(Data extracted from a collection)
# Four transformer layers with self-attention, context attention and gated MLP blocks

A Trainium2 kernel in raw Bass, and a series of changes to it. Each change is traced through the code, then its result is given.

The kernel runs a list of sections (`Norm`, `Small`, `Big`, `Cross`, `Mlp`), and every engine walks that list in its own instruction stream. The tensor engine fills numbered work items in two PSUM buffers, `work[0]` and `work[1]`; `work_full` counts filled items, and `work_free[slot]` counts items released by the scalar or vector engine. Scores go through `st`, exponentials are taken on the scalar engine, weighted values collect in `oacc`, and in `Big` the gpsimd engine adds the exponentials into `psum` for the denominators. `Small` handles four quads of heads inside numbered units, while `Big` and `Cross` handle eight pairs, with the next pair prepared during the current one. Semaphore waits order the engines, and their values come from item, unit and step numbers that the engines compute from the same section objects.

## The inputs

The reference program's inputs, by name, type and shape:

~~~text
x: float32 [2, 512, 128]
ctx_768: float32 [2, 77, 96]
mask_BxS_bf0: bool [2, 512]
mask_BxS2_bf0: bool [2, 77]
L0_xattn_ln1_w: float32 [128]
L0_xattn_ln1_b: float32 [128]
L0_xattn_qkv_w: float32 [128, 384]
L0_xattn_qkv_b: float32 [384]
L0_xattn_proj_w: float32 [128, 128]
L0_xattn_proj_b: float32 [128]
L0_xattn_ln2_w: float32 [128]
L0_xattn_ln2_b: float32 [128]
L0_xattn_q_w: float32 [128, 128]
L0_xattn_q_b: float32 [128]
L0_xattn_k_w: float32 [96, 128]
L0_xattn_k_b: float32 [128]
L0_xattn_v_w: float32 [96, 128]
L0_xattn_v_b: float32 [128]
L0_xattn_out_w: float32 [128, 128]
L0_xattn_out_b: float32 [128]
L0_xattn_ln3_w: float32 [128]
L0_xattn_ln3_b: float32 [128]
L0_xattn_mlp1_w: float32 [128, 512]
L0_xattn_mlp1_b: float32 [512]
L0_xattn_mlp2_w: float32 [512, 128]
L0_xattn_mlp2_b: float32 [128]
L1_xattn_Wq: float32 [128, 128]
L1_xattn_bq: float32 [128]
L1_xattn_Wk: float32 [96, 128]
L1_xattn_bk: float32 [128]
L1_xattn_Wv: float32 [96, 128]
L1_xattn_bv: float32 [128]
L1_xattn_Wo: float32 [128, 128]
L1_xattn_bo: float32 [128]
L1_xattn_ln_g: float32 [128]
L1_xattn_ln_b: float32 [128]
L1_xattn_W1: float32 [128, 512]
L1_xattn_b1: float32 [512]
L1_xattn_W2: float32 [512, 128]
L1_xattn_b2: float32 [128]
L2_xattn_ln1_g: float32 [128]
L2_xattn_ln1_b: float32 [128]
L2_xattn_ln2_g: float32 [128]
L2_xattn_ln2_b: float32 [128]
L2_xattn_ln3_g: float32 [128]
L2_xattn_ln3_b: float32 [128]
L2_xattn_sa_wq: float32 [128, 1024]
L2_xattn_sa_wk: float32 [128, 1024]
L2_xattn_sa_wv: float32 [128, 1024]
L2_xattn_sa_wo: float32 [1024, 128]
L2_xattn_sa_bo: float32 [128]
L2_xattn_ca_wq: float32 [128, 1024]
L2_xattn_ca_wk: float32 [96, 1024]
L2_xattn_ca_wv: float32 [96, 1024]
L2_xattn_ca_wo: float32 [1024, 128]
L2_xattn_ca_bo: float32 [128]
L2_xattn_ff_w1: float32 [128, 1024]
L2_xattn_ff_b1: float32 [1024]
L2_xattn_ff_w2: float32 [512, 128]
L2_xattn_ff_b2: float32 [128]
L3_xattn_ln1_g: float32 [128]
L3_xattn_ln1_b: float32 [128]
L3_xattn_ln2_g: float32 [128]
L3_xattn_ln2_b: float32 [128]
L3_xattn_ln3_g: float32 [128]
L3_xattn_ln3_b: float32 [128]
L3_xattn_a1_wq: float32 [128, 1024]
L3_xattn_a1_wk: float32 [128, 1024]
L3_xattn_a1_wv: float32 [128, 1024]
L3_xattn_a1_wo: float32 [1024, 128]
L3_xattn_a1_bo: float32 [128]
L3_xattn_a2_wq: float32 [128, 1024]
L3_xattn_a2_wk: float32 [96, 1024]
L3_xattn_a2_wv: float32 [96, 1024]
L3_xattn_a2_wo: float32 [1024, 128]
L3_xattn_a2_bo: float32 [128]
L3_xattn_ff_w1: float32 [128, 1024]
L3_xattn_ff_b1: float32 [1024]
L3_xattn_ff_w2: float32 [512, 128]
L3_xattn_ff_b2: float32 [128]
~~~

:: Your assignment ::
Reply with the number of lines above in which the word "inputs" appears, and with nothing else.

:: Answer to the problem ::
2